Republican­s would like to make the democratic socialists Bernie Sanders and Alexandria Ocasio-Cortez avatars of the Democratic Party. But not every Democrat echoes the Vermont senator, whose 2016 economic populist campaign helped push the party left, or embraces the environmen­talist Green New Deal unveiled to great fanfare by the freshman New York representa­tive.

“I know that the easy thing to do is say, ‘Yes, yes, yes,’ ” Sen. Sherrod Brown of Ohio, who is weighing a White House bid, said of the expansive and costly blueprint to fight global warming. But, he said, “I don’t need to cosponsor every bill that others think they need to cosponsor to show my progressiv­e politics.”

Mindful of the divide within their party, Democratic presidenti­al hopefuls have tread a careful path.

“Look, I believe in capitalism,” Massachuse­tts Sen.

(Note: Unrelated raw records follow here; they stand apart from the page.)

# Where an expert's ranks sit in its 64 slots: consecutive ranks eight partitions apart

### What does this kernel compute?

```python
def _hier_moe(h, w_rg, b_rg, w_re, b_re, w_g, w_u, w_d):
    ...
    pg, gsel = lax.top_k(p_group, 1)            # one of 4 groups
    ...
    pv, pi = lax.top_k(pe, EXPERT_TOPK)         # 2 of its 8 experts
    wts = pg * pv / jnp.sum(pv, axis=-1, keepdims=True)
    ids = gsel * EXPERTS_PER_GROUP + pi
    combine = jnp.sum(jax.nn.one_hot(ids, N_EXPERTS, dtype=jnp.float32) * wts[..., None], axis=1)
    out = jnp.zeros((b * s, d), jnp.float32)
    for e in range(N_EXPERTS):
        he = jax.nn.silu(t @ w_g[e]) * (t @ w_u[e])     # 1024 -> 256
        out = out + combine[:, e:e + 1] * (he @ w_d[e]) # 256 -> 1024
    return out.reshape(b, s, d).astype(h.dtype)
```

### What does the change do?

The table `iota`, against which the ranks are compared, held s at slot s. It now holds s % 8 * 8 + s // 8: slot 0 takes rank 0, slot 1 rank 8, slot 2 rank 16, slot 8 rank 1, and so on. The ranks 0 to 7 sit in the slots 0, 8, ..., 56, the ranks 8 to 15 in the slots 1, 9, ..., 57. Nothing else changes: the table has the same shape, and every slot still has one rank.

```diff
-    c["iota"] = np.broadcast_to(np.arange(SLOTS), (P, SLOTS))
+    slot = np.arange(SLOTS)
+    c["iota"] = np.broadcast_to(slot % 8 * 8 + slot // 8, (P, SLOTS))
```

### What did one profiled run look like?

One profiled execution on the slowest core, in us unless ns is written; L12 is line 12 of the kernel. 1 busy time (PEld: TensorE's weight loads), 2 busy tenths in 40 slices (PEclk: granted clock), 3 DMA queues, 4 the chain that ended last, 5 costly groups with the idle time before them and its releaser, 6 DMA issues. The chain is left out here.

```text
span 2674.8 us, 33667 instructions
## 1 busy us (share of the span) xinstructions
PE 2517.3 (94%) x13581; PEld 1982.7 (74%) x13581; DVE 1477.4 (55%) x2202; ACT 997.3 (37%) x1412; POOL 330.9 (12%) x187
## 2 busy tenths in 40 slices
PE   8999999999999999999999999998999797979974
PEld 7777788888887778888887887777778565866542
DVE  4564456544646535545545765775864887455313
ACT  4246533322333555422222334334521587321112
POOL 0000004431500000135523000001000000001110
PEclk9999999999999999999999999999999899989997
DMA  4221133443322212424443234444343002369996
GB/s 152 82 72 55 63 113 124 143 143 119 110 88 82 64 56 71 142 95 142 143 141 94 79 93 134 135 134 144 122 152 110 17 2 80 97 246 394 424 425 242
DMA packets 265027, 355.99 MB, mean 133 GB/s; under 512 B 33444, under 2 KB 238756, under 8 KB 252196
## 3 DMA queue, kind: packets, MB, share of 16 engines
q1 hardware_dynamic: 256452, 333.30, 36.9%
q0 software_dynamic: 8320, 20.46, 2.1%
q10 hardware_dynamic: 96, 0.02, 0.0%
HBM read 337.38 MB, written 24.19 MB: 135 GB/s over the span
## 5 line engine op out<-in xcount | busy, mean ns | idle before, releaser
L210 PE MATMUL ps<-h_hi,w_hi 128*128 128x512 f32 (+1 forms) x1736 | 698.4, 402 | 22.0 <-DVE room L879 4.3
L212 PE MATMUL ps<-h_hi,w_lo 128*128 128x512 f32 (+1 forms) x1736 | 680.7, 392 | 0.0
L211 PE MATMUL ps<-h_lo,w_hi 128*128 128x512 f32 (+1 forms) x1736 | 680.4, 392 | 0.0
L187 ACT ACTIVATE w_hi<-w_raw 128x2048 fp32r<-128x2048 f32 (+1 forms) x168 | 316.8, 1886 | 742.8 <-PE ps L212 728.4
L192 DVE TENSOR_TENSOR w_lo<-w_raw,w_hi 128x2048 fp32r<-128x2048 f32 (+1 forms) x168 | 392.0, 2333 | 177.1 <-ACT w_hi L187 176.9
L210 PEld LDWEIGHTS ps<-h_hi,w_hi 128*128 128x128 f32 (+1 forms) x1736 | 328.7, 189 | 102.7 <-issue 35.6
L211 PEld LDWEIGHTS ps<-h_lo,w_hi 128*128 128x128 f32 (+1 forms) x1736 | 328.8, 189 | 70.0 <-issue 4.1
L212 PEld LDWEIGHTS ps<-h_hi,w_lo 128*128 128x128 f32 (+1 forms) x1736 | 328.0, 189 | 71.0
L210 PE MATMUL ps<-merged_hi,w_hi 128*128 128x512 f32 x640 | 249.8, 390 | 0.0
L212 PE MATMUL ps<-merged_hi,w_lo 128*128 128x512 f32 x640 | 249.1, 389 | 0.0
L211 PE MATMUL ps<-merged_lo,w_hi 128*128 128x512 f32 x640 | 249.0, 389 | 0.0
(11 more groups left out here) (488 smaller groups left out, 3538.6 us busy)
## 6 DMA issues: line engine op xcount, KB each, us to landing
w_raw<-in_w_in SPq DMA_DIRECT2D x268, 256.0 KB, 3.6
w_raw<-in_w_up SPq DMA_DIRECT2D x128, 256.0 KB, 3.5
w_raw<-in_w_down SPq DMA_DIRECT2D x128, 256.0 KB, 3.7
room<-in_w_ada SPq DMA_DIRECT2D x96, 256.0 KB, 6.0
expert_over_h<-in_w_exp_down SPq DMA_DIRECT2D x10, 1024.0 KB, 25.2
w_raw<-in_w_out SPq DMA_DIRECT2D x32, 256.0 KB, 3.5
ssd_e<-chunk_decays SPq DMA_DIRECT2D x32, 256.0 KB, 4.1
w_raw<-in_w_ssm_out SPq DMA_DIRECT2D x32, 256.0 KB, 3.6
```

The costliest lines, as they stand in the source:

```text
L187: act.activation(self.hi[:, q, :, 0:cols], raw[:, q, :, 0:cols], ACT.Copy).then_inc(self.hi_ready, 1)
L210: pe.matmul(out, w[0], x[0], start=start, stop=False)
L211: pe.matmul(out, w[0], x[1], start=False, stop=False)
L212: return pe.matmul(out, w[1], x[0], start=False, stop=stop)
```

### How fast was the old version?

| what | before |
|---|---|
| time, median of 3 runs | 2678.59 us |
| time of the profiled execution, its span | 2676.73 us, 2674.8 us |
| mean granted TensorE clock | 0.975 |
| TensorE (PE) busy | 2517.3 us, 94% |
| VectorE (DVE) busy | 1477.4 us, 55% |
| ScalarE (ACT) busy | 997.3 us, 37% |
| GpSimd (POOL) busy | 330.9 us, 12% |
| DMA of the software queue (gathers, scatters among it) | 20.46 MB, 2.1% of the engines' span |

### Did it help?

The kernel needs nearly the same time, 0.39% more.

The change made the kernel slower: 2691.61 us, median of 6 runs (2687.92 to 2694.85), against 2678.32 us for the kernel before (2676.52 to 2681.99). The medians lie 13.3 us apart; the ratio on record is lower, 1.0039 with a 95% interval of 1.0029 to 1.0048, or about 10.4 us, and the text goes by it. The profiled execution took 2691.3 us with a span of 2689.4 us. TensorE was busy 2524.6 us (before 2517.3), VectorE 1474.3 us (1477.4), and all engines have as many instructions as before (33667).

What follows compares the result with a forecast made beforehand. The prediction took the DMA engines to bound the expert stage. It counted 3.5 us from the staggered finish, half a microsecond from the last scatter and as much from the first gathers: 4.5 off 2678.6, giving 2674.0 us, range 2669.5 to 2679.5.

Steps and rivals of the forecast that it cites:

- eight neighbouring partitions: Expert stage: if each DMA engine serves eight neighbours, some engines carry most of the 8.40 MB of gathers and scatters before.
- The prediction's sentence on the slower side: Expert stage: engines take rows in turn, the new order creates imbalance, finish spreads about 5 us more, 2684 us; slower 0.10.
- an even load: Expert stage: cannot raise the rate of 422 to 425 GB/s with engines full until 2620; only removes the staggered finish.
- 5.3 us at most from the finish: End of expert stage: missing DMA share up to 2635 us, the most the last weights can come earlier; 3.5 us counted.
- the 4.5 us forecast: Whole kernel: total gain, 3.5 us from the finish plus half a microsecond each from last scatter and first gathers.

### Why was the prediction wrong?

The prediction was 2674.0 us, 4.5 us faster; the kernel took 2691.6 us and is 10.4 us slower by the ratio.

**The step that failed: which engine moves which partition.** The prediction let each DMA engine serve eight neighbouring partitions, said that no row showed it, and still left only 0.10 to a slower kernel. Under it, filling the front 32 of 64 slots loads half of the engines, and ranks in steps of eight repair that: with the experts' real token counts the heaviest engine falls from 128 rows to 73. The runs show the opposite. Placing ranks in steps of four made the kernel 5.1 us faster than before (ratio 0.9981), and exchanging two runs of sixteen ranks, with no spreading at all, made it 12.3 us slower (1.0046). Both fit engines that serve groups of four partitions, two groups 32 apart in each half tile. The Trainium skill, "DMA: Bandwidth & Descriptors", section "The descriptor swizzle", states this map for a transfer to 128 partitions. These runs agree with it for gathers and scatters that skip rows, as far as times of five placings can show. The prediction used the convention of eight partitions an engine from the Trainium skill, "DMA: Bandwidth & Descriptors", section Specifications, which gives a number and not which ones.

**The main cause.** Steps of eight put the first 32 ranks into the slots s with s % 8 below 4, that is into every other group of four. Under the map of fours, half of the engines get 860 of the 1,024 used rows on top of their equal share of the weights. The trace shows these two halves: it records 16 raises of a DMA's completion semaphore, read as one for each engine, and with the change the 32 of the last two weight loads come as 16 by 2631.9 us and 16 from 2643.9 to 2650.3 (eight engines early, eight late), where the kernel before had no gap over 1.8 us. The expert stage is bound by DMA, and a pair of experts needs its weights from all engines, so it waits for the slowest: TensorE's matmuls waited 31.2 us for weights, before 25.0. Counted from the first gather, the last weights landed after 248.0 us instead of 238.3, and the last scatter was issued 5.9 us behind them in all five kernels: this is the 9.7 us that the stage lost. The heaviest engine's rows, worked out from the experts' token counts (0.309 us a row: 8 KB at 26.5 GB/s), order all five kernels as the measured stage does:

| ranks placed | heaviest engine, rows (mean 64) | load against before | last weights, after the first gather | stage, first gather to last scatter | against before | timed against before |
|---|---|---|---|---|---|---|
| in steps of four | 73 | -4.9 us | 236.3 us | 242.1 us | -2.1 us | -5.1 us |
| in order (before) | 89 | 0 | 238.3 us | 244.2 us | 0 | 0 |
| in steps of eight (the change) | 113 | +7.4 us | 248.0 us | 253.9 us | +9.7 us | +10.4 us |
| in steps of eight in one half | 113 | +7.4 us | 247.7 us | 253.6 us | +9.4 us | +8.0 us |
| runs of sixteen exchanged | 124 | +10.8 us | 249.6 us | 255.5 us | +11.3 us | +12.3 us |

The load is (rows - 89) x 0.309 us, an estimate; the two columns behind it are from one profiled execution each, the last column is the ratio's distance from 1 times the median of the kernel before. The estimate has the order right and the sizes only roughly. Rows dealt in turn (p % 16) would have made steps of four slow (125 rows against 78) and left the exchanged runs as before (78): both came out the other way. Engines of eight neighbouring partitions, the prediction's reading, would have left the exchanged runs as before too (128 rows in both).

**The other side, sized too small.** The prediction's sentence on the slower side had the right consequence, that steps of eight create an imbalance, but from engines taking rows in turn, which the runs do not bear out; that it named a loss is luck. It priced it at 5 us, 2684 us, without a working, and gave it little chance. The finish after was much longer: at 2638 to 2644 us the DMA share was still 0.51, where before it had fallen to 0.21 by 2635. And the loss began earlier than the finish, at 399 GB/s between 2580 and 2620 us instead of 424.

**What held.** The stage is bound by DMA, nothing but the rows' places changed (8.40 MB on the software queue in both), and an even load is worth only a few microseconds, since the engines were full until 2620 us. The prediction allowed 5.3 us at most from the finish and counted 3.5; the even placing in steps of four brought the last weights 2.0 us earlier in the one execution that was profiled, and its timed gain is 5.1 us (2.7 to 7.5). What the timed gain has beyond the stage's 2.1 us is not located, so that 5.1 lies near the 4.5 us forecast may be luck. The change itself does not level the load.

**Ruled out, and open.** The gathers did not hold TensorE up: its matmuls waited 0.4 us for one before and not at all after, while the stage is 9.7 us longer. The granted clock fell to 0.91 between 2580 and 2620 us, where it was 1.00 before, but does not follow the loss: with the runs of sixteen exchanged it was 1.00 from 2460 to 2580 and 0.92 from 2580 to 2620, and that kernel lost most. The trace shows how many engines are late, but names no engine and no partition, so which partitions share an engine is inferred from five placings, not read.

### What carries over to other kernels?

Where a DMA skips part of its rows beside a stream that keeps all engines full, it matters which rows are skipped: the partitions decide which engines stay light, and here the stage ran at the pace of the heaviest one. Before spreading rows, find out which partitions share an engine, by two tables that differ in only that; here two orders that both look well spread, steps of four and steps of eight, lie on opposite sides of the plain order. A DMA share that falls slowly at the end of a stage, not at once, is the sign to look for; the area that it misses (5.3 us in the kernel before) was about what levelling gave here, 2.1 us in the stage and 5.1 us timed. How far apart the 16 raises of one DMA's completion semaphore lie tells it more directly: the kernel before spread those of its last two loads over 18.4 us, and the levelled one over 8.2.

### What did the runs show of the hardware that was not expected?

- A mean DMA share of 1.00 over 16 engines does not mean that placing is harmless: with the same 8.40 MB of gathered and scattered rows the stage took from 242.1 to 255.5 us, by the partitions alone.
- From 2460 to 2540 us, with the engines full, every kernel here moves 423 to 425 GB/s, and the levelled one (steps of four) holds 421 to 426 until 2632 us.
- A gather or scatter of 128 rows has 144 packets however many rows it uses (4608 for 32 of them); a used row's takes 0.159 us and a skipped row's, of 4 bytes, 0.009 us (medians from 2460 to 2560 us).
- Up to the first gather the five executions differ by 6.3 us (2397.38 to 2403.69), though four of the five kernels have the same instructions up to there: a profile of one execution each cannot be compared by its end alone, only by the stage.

Elizabeth Warren said on Bloomberg TV when asked whether socialism — an economic system in which the production and distributi­on of goods are substantia­lly controlled by the government — is the best path to follow.

“But let’s be really clear,” she continued. “Capitalism without rules is theft .... What I believe is capitalism with serious rules.”

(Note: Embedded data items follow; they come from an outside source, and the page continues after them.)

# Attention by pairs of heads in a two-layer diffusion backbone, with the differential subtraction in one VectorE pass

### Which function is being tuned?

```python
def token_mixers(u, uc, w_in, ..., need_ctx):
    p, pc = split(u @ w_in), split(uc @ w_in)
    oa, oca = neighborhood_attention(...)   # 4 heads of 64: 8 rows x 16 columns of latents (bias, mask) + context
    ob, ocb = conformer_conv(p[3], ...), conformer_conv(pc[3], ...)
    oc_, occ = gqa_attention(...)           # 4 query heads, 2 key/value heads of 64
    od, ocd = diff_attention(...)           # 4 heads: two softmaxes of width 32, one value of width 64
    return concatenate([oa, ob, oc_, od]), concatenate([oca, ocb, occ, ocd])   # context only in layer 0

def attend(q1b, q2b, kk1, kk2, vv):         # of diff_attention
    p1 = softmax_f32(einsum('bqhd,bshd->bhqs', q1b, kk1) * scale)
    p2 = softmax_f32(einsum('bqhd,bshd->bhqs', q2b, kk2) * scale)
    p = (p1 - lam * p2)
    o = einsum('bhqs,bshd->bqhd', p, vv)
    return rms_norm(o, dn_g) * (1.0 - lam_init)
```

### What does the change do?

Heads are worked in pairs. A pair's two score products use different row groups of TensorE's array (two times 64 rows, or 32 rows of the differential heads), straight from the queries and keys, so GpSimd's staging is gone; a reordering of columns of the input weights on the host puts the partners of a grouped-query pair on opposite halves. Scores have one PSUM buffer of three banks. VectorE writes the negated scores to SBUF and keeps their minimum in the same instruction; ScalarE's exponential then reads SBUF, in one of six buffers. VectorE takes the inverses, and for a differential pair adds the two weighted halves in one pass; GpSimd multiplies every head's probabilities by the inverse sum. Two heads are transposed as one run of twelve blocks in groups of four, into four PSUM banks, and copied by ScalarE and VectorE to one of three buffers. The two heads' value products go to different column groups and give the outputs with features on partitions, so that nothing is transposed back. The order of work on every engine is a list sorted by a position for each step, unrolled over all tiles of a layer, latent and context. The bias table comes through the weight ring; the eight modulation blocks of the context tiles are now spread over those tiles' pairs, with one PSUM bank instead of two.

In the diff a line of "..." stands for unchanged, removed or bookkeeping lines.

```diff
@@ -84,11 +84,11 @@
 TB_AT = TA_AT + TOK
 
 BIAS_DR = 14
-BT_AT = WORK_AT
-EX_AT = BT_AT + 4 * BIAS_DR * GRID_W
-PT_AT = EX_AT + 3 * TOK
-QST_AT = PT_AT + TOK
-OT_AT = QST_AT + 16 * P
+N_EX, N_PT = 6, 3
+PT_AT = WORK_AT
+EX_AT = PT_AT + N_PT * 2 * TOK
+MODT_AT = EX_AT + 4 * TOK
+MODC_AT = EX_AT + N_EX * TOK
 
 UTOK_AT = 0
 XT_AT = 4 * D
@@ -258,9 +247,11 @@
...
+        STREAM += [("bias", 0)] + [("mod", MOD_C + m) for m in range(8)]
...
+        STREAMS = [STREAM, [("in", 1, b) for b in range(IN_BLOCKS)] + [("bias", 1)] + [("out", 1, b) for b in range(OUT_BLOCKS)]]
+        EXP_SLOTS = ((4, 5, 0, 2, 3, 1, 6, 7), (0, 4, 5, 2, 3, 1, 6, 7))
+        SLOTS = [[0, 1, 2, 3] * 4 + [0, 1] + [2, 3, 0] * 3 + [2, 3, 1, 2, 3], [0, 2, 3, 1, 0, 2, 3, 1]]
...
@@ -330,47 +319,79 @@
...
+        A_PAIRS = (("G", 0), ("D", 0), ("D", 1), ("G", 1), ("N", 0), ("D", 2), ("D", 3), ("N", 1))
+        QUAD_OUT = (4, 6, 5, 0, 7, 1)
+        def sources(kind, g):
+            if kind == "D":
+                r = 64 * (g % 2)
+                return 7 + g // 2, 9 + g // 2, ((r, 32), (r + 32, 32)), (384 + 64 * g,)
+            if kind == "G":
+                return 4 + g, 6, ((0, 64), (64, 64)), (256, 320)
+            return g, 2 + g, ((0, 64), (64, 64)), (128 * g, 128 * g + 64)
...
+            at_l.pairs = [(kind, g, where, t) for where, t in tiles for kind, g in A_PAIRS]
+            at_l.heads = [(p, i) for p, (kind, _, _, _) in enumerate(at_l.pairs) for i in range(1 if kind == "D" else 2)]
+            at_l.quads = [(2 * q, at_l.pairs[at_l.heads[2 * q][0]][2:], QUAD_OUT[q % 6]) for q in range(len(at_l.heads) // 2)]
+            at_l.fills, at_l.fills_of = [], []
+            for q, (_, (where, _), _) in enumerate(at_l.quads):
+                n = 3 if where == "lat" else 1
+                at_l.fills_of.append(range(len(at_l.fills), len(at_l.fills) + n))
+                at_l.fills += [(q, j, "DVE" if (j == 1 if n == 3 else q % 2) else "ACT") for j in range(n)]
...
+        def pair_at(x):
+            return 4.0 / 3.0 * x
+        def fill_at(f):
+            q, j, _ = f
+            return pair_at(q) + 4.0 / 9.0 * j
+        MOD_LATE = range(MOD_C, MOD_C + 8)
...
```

Pete Buttigieg, the 37year-old mayor of South Bend, Ind., kept himself at arm’s length even as he suggested the S-word has lost its political punch.

“You can no longer simply kill off a line of discussion about a policy by saying it’s socialist,” he said on CNN. “If someone my age or younger is weighing a policy idea and somebody comes along and says, ‘You can’t do that; it’s socialist,’ I think our answer is going to be, ‘OK, is it a good idea or is it not?’ ”

The fact, though, that the question is even being asked of candidates speaks to one of the great advantages Trump enjoys as president: the power to shape the 2020 campaign agenda and frame the debate.

Though he lost the popular vote, Trump has made precious little effort since 2016 to win converts. Some advisors believe the president’s style is so polarizing that he stands little chance of success, even if he tried. So they say his best chance of winning reelection is to repeat what he did last time: demonizing his opponent — whoever he or she turns out to be — to rally support and frighten off any voters who might be uncertain or leaning the other way.

“Elections, at the end of the day, are choices,” said Raj Shah, a former White House spokesman working for Trump’s reelection campaign. He rejected the notion that the president is trying to distract from his performanc­e by using scare tactics.

“He can run on his accomplish­ments,” Shah said, “and also contrast that with the vision and positions of his opponents.”

Which, Trump hopes to convince voters, reside just this side of Karl Marx and Mao’s “Little Red Book.”